Salamah cried, didn't stop crying for days.  Didn't stop until Marcus, who now had no school to go to, nor any hospital, nor any way to make even the least bit of income, woke up.  Woke up and went about his day at home without seeming to be there.  Marcus was never smart, but there was something empty, dull, dead about him as he went about his days.  He neither blamed nor forgave the Hopewells, and wouldn't listen when his father suggested that maybe he could apologize, abjectly.

Salamah felt like he had seen it coming, had known that it was going to happen.  One day, nearly two months later, while Salamah was at his Uncle's, Marcus wrote a ten-thousand word, badly spelled, angry, furious rant at the Hopewells, at everything they were, gotten into the bathtub, and slit his left wrist--he was right handed.  And then allowed himself to at last stop holding on.

Salamah had returned in time to smell the sickly sweet stench of blood, to watch his brother's body being hauled away like useless meat, to copy down the rant into his own Device, to read later.  He had been shaken, but oddly calm, as distant as his brother...but far more thoughtful. 

In the night his father had broken into his room and deleted the rant, tried to scrub it clean, and so Salamah would only know the first several hundred words.  His father, when Salamah had finished yelling at him, had said simply, "They can read these...if they found out..."

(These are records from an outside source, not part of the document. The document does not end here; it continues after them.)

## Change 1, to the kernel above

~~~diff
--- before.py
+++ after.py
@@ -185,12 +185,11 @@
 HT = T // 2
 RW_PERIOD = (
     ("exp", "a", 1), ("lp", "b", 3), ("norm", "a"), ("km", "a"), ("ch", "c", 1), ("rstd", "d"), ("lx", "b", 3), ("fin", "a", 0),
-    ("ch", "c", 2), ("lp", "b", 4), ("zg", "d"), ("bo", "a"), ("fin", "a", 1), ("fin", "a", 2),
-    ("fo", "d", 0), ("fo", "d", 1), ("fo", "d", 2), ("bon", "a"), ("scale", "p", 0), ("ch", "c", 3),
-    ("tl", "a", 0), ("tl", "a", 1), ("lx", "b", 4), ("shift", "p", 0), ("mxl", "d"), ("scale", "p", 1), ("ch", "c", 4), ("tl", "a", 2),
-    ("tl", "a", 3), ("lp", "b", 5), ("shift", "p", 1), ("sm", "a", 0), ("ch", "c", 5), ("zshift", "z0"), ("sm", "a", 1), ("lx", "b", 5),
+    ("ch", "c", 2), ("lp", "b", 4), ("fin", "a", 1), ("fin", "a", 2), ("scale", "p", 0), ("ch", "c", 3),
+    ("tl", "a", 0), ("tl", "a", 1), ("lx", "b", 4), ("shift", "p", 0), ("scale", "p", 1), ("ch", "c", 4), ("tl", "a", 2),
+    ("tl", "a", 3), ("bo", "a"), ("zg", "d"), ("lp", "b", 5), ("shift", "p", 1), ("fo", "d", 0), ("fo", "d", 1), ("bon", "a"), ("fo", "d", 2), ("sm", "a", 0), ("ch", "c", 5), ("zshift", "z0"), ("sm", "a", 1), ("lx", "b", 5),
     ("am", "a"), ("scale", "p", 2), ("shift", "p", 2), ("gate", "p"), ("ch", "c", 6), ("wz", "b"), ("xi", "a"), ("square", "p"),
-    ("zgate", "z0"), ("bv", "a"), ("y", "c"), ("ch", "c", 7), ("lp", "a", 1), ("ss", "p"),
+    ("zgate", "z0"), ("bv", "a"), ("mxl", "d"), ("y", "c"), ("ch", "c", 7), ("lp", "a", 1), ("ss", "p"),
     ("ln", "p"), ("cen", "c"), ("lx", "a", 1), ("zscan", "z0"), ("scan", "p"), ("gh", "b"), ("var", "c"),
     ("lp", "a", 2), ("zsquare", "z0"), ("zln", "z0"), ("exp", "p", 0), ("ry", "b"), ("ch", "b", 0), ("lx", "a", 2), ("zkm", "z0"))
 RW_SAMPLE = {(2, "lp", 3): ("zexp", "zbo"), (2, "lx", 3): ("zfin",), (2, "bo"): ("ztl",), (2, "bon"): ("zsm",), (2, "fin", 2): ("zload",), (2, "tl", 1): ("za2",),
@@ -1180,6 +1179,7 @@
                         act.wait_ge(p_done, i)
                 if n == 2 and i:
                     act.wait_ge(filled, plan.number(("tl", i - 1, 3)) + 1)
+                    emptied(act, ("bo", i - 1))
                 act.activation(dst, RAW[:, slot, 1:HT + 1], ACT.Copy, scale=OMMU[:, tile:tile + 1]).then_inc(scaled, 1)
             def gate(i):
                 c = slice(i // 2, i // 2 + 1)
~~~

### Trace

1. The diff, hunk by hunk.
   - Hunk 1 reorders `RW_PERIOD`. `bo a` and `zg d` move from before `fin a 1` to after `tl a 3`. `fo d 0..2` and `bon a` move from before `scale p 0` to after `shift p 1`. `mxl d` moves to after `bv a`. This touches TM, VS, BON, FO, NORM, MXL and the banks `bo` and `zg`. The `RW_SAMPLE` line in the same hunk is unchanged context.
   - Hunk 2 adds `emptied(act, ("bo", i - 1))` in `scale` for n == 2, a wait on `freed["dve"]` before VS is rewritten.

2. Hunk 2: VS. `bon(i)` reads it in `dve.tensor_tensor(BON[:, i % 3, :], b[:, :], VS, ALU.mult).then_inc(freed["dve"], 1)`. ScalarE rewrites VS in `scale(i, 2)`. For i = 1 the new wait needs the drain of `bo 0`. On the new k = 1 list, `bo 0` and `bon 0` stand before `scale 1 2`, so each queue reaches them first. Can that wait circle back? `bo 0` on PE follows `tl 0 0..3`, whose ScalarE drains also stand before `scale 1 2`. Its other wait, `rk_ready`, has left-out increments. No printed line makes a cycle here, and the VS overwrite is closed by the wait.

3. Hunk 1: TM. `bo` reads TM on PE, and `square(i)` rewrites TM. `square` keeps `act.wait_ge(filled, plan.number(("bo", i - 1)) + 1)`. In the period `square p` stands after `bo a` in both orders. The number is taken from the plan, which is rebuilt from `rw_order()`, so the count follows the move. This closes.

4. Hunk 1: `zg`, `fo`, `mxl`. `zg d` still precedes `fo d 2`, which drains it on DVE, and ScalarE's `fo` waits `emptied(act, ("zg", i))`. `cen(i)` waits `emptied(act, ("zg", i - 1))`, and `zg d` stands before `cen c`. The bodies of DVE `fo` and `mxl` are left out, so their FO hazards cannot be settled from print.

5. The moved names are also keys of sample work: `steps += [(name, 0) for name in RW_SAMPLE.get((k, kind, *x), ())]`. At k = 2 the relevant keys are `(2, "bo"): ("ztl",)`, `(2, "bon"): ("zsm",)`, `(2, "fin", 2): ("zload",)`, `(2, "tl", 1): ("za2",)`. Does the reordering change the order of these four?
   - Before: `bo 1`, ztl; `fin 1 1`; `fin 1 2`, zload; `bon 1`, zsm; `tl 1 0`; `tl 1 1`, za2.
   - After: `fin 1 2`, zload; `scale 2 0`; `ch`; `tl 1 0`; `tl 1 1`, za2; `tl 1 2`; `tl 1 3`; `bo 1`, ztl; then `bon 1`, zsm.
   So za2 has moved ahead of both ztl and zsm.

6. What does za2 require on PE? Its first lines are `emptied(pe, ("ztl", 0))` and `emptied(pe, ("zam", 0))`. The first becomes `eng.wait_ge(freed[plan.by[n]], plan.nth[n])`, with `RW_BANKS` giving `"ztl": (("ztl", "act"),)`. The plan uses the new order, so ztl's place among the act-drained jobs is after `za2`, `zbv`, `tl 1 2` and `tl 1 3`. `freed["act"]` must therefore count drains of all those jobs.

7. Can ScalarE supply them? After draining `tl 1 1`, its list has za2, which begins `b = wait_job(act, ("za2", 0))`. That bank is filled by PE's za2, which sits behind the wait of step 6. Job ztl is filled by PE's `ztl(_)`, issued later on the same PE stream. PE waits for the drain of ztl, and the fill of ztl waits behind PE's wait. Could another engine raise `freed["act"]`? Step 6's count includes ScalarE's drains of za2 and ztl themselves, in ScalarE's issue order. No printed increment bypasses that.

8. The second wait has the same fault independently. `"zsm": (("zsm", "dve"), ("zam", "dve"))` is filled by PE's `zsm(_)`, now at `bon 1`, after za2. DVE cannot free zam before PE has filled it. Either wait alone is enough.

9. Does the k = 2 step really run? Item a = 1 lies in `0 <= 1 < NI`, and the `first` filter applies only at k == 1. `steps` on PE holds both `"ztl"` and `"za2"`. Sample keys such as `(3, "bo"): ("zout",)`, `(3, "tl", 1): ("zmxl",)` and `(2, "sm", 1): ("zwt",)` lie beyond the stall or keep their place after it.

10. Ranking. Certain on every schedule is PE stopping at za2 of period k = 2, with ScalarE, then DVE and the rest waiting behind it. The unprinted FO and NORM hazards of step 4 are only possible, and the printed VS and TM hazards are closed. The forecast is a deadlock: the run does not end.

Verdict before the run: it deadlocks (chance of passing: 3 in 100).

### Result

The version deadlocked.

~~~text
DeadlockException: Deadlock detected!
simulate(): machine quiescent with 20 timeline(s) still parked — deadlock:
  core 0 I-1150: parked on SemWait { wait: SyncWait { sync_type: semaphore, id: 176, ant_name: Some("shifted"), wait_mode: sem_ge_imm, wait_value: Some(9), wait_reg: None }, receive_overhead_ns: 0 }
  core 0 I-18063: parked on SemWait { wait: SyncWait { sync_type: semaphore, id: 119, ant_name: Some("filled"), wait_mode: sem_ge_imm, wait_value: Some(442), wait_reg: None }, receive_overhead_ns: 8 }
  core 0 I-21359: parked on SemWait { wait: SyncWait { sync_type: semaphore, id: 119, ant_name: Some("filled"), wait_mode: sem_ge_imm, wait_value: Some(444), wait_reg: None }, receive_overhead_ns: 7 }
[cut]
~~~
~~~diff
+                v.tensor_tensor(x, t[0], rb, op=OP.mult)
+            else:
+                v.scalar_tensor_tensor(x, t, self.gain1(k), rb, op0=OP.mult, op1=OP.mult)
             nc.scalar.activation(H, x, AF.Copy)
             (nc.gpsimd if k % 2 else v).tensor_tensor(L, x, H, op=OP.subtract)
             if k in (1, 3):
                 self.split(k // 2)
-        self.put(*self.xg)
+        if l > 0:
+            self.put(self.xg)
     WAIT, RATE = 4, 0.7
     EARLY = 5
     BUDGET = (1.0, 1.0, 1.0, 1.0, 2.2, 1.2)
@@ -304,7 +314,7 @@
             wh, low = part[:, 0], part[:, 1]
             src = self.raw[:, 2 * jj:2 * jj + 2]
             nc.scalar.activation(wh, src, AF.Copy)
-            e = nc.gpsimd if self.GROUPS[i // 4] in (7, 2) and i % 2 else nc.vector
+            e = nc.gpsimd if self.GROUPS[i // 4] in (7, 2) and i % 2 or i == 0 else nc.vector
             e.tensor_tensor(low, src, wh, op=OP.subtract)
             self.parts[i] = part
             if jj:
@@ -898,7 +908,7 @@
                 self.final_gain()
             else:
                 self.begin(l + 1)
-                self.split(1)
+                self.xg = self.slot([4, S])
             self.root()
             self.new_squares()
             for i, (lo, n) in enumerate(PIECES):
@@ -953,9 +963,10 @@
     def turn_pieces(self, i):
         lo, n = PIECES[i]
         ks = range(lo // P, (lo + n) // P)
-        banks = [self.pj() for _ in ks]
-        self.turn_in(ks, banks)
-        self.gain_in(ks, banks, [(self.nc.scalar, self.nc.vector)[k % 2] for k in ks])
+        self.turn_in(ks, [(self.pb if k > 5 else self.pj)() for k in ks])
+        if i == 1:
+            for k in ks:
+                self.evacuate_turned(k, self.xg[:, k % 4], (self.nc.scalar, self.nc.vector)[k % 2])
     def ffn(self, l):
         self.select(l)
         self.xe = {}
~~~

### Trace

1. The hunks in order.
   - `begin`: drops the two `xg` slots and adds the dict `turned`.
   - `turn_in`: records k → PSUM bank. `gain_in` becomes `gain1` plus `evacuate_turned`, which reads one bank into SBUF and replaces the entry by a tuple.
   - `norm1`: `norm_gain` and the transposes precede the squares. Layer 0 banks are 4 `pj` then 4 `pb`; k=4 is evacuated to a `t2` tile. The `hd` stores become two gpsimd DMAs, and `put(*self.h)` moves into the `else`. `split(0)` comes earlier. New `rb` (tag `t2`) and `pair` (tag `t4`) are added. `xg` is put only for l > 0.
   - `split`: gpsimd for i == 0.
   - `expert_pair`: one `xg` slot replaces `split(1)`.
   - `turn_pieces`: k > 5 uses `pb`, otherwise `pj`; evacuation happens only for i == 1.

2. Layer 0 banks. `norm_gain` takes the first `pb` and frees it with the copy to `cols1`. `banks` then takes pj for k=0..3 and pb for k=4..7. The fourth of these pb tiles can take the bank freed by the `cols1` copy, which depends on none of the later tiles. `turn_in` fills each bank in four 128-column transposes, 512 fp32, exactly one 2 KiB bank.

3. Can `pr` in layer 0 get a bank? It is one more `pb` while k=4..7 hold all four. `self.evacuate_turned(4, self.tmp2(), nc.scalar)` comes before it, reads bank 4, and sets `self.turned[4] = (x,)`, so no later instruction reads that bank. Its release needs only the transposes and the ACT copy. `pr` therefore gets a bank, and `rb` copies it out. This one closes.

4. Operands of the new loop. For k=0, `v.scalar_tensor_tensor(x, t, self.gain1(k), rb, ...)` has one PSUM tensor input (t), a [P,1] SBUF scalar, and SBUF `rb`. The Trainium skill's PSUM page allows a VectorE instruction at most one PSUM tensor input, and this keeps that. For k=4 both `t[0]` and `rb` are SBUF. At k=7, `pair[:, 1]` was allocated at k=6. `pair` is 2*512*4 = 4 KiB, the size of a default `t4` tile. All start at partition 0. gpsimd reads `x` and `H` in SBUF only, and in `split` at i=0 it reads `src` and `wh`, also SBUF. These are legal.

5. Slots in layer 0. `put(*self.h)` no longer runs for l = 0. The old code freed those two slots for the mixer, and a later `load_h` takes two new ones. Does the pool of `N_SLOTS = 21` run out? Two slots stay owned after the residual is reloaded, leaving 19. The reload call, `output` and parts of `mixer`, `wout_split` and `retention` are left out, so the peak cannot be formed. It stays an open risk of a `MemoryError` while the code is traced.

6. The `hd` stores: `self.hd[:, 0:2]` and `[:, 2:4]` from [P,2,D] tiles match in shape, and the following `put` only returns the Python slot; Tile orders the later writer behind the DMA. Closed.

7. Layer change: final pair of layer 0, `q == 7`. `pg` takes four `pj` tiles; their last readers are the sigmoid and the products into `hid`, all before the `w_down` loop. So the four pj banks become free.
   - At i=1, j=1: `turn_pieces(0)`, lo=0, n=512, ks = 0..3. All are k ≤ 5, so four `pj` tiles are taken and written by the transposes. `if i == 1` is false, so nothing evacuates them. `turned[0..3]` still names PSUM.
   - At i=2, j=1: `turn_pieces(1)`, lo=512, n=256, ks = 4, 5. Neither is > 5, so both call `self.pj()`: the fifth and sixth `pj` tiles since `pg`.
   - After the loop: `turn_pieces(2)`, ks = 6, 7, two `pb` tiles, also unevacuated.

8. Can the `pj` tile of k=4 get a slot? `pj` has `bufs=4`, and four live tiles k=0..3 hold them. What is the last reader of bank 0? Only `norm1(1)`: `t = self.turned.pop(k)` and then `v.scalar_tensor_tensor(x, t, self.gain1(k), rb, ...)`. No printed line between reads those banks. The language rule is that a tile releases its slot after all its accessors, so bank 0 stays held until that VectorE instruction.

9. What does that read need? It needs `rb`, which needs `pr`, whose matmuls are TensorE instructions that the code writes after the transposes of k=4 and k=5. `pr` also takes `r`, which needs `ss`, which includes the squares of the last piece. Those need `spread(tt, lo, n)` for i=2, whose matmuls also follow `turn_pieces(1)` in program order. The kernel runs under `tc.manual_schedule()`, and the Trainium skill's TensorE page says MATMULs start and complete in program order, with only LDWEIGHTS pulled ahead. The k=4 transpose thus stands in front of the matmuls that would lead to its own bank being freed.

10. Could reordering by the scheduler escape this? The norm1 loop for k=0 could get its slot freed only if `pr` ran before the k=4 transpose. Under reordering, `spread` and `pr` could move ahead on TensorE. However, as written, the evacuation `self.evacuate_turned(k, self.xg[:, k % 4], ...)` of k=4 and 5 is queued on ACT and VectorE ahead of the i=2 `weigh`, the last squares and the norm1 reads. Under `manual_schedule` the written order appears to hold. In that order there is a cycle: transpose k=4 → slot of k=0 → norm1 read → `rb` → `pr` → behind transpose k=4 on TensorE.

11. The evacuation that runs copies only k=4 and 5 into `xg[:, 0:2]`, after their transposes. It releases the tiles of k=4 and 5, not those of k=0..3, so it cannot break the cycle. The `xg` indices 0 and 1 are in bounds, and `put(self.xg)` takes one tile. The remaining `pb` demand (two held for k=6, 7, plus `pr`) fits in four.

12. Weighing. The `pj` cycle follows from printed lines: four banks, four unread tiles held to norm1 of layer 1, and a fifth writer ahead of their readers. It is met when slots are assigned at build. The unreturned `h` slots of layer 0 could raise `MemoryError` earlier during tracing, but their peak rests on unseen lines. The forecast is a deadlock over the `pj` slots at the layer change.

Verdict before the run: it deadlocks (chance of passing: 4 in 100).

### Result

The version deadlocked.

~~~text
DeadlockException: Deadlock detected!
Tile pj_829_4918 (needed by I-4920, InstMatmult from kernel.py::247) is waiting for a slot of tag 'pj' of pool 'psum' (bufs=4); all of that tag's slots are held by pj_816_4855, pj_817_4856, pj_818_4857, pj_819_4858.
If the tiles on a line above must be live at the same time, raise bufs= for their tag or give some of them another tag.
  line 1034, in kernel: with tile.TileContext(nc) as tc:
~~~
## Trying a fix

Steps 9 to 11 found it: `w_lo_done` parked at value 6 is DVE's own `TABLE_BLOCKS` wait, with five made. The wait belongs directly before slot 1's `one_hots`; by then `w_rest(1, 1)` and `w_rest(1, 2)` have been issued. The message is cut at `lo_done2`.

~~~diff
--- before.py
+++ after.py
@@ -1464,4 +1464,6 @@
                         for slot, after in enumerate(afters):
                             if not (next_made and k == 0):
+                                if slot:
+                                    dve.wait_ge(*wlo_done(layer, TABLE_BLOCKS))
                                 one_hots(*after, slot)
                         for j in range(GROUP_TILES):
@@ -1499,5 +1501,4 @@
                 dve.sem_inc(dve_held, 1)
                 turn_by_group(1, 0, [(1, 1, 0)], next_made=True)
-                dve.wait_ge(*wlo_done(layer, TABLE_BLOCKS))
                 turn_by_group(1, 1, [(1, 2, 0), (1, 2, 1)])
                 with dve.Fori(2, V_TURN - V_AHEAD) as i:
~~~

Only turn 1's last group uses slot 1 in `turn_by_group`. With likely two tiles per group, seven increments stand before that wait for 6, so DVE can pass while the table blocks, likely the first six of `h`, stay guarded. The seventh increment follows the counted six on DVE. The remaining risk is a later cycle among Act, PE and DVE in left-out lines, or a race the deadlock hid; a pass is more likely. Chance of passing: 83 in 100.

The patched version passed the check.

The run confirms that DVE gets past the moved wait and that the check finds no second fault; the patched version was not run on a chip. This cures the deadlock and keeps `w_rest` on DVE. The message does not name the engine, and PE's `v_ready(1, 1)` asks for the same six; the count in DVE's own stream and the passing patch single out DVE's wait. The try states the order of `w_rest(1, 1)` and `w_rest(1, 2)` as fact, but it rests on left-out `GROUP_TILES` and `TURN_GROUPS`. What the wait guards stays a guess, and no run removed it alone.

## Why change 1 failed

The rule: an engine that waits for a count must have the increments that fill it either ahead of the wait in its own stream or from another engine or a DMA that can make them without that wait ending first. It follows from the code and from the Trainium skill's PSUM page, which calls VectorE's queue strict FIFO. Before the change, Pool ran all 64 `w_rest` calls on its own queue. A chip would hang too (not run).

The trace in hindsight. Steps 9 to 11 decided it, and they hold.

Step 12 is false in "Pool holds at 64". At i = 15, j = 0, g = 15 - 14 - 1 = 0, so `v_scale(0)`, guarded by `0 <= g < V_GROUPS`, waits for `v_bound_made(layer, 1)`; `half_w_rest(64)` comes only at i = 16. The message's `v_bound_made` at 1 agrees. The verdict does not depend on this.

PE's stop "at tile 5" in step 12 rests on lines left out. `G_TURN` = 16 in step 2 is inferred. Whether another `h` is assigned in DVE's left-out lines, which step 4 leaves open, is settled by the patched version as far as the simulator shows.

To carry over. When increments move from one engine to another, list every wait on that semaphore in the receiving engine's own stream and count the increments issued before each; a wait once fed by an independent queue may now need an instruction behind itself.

If they found out?!  What, that they were monsters, that they deserved to be destroyed?!  He had ranted until he was blue in the face.

And then his father had slapped him, hard, and left without saying another word.





Salamah studied programming, and within a week found a block which would mean that only if they were looking for a specific file, only if they knew it existed, could the Hopewells read it.  And then he filled his folder with plans for murder.  Within the first month he had found eleven viable ways, with every step listed, including where he got all the materials, and backup plans, that he could kill at least four Hopewells.

He was disappointed with himself.

Surely he could think of more than that!  And the next month, he did.

Salamah had decided it was not over with the Hopewells, that it hadn't even begun.  But he was not a fool, nor was he a hero or a fighter.  He would wait, and then he would strike, and they would suffer, and then they would die.



But a poor boy's dreams can be of blood.




Cast:



Marcus Laurent, age 15:  The older brother of Salamah, he is the first in their family to fight back against the Hopewells.  It ends poorly for him.

Salamah Laurent, age 7:  A boy who dreams of murder in the same thought that he dreams of light and knowledge.  His childhood, dead at seven, has set him on a crash course with the darkest depths of the world.